Why Did the Phase III Clinical Trials for Progesterone in TBI Fail? An Analysis of Three Potentially Critical Factors

Introduction: Progesterone Treatment Showed Promise in Preclinical Research

Although in many animal models of CNS injury, acute-stage treatment with progesterone demonstrated multifactorial benefits in the repair of the damaged brain, the Phase III translation to effective clinical outcome was disappointing. Over 300 preclinical studies listed on PubMed in both male and female subjects demonstrate that, given within the first few days after a traumatic brain injury (TBI), progesterone can modulate the expression of inflammatory cytokines, reduce levels of glutamate toxicity, attenuate both vasogenic and intracellular cerebral edema, prevent apoptosis and necrosis, restore the functions of the blood–brain barrier, and improve functional outcomes on sensory, cognitive, and motor behaviors. At the cellular level, giving progesterone early in the injury cascade can stimulate glial cells to increase myelin formation and restore metabolic function through its effects on the mitochondrial transition pore, and modify calcium channel activity to stabilize cellular metabolism, reducing the cytochemical cascade that can lead to further cell death in the days, weeks, and months after injury.

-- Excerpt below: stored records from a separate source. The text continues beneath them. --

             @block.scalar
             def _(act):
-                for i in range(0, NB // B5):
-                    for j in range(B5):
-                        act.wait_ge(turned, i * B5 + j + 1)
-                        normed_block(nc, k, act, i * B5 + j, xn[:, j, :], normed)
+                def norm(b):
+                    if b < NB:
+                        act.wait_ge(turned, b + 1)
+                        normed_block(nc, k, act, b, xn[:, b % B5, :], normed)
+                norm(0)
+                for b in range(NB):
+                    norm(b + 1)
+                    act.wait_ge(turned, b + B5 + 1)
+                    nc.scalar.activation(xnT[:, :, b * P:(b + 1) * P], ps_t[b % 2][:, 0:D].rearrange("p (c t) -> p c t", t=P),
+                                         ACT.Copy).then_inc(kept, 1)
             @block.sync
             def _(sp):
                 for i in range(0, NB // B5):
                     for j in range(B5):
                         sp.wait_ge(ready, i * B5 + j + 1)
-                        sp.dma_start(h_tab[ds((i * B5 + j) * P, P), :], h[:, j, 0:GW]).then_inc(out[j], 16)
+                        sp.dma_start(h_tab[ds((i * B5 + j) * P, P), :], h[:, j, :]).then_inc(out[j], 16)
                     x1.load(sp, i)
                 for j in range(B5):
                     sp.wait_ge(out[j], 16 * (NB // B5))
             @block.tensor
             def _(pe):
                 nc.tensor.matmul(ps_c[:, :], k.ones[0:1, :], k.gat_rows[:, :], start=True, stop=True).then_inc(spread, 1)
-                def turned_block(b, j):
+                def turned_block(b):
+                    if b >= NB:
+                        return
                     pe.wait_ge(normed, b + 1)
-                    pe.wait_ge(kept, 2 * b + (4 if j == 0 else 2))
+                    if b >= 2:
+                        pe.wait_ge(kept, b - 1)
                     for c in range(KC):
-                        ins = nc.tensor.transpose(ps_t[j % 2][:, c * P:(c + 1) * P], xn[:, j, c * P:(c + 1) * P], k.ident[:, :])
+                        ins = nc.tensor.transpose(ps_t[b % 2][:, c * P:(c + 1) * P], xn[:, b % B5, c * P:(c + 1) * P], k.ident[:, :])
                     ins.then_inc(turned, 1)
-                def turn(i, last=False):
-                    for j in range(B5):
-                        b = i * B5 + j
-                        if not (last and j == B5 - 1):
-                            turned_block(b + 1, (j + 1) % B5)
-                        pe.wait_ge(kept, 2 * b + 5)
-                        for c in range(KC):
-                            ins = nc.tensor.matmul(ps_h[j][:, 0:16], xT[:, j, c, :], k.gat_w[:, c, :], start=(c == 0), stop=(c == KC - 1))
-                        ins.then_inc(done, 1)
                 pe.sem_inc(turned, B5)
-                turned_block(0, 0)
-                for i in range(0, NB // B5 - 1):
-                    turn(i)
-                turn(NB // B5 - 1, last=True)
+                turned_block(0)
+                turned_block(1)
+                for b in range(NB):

Progesterone is also known to have growth-promoting properties in the central nervous system. In preclinical experiments, it stimulates the expression and release of neurotrophic factors such as brain-derived neurotrophic factor, nerve growth factor, and insulin-like growth factor, which repair the damaged brain by stimulating neurogenesis, protecting against axonal degeneration, and enhancing synaptogenesis. Many genes involved in the expression of trophic factors and the inhibition of inflammatory cytokines can be regulated by progesterone, because it works through multiple receptor mechanisms throughout the brain. In laboratory experiments, progesterone and its metabolites consistently produce these beneficial effects in the brain and spinal cord after traumatic contusion injuries, nerve crush injuries, diffuse axonal injury, stroke, hemorrhage, cytotoxic injury, and even in degenerative neuropathologies. For a more detailed understanding of how progesterone and its metabolites modulate the cascade of mechanisms leading to both neuronal loss and repair over the course of brain insult, see , and .

Despite a few reports in the preclinical literature showing no benefits of progesterone treatment ( ), with no known toxic effects and so much experimental data supporting its neuroprotective properties, why did this well-known and well-established drug show no translational promise in Phase III clinical trials?